Se cuenta de Napoleón -con lo que se cuenta de él se vienen llenando libros desde hace dos siglos y se seguirán llenando cuando este mundo acabe, si eso sucede algún día-; se cuenta, digo, que cierta vez, en una batalla, cayó una granada enemiga no lejos de donde estaba el entonces general. Y que Napoleón, en vez de huir, lanzó su caballo sobre la granada como para demostrar que nada le daba miedo. Y la granada no estalló. Aquella vez, como otras muchas, Napoleón tuvo suerte. Y siempre la supo aprovechar.
En 1814, quizá en el año en que dijera que con diez hombres como nuestro José María Morelos dominaría al mundo, fue obligado a retirarse a la isla de Elba, a la que llegó como soberano, después de haber abdicado como emperador de Francia en Fontainebleau. Pero no tardó en cansarse de la vida en la pequeña isla y organizó su vuelta a Francia. Hizo el viaje de retorno en un bergantín, dos fragatas y cuatro falúas. Iban con él un puñado de partidarios, decididos, mil cuarenta hombres en total. A los veinte días de haber desembarcado, Napoleón hacía su entrada triunfal en París.
Napoleón fue uno de esos pocos hombres que creyeron siempre que su vida venía a cumplir un destino y siempre estuvo dispuesto a cumplirlo. “Juego, dijo alguna vez, con un mundo en el que hasta un dios se convertiría en un títere. A mi alrededor dioses, semidioses, hombres, infrahombres e intrigantes se agitan, hormiguean, intentan penetrar en mis proyectos, para estar en primer plano de mis elecciones cuando llegue la hora”. Háganse de cuenta lo que han hecho en las últimas semanas nuestros políticos estatales con sus conciudadanos, a los que, de todas maneras, les faltaba el hombre.
Independientemente de la historia y la leyenda de Napoleón están sus anécdotas, que llenan libros.
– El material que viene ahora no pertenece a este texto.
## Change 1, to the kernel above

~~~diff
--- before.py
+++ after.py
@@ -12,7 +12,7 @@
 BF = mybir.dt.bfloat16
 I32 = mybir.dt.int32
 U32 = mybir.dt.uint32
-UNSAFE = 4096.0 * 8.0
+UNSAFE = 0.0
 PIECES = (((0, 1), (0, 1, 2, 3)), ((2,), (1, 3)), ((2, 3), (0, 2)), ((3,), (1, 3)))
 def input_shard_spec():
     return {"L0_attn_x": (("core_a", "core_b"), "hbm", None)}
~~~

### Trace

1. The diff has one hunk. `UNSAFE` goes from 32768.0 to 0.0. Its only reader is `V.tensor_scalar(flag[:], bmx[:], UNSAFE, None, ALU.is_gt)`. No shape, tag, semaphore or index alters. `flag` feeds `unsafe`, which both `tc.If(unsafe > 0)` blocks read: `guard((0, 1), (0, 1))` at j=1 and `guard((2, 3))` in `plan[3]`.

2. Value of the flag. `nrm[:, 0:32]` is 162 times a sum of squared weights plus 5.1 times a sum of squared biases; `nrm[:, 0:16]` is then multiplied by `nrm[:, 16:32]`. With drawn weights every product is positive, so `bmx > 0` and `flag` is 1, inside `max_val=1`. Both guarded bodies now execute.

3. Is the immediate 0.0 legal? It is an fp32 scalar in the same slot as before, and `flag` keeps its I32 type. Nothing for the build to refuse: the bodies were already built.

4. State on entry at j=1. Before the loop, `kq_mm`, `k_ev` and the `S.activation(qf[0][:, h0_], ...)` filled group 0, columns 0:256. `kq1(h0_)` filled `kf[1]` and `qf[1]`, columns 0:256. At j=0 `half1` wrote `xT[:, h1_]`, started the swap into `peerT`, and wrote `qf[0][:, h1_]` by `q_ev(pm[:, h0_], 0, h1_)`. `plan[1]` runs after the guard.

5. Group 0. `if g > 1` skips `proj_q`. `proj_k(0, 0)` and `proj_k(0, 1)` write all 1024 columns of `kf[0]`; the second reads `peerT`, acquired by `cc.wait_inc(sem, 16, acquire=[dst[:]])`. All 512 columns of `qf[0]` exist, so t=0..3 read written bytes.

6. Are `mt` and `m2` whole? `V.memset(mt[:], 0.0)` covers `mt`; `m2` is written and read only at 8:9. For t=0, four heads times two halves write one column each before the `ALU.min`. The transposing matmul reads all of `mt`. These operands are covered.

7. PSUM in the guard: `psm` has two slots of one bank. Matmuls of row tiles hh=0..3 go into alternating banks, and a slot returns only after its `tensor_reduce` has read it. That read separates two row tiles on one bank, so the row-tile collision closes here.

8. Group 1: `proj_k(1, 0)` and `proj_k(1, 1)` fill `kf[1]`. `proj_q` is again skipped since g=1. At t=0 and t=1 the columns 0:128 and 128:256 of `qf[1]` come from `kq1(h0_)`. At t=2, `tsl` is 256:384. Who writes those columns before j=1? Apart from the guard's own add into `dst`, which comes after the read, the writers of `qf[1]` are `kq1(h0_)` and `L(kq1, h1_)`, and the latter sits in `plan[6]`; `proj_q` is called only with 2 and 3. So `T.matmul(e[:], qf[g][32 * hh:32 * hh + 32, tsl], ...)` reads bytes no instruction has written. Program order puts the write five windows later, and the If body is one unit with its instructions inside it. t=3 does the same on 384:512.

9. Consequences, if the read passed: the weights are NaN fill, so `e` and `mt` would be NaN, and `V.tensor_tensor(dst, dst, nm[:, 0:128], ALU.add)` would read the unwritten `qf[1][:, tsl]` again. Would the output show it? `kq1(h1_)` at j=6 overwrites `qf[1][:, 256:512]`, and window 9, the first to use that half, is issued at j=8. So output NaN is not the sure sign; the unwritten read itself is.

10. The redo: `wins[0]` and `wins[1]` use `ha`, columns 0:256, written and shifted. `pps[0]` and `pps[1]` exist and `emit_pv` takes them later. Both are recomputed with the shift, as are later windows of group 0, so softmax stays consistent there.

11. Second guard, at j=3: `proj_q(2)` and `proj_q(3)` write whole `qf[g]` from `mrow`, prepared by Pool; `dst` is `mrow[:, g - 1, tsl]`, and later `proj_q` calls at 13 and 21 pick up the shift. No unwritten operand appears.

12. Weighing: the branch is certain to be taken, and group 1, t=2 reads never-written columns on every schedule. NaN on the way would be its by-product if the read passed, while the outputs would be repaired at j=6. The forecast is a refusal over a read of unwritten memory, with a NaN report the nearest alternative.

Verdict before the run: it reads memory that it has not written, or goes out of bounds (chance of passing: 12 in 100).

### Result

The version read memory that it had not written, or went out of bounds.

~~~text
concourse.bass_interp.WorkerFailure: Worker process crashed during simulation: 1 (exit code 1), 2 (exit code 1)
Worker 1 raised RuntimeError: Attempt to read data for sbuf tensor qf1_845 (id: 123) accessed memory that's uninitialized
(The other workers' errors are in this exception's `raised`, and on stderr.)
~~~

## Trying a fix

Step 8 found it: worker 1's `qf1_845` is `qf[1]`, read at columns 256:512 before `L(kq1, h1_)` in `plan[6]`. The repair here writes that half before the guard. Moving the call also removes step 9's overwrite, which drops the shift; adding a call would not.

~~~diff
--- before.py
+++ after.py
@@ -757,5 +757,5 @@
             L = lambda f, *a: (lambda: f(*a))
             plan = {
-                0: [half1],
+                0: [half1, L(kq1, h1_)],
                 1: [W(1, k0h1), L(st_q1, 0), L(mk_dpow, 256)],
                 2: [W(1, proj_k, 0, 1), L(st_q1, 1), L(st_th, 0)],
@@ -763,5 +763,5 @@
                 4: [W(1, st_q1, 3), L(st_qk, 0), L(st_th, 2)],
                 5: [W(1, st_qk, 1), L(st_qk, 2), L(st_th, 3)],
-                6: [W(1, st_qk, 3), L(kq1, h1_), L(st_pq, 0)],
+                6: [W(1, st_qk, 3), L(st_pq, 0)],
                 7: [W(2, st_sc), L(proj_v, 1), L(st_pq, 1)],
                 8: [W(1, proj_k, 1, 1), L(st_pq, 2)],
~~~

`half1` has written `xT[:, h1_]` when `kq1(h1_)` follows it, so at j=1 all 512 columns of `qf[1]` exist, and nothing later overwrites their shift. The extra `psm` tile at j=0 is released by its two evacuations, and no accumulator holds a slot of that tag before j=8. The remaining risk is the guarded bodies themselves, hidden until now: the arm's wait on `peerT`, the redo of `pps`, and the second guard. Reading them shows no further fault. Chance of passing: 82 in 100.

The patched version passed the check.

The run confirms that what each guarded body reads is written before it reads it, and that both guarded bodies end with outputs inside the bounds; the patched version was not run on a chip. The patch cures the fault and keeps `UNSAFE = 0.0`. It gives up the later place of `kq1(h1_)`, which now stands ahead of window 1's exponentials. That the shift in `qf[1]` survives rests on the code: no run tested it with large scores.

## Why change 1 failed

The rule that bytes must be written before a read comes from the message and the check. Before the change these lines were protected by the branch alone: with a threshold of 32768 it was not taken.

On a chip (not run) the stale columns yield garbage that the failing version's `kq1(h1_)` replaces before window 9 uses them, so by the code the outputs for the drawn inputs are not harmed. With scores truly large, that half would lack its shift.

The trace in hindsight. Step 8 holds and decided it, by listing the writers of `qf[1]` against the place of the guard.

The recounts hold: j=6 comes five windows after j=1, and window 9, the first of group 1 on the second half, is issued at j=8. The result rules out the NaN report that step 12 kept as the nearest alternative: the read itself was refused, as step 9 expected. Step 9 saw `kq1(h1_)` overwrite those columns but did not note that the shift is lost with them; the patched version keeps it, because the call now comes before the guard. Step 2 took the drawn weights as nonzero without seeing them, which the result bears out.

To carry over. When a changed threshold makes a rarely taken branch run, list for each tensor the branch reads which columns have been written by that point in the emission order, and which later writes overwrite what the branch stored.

En su diario secreto puede leerse: “20 de octubre de 1799.- Josefina está en París desde anteayer. Sabe que lo sé. Ella no comprende mi indiferencia ante sus debilidades, ni mi apego a su ser, al calor de su cuerpo, a ese sabor y ese perfume de fruta madura que su carne tiene para mí. Ella no me da más que una parte de los placeres de mi vida, pero ¡qué placeres! Mi cuerpo se sacia de ella”.
“París, 8 de enero de 1813. -Mi estrella, mi estrella personal, palidece. Siento que mis sueños se me escapan uno tras otro. Nada puedo hacer. He intentado todo para lograr el éxito. Incluso he dominado la felicidad, como Alejandro, como César, como Aníbal. Carnot me dijo una vez: “A pesar de cuanto se haga, tarde o temprano se choca con la inevitable realidad de las cosas”.
José Antonio Vaca de Osma ha publicado “Grandes Generales de la Historia” en el que incluye -no podía dejar de hacerlo- a Napoleón. “Estamos, lo termina, en una de las cumbres de la Historia, en el gran abismo que se hunde el más famoso, el más grande, el más victorioso y el más fracasado de los generales estadistas de todos los tiempos”.
Nuestros políticos, sobre todo los que andan en campaña, deberían leer la vida de otros que lo fueron. Siempre podrán aprender algo de ellos. Algo que no les pueden enseñar ni sus perseguidores ni quienes les rodean.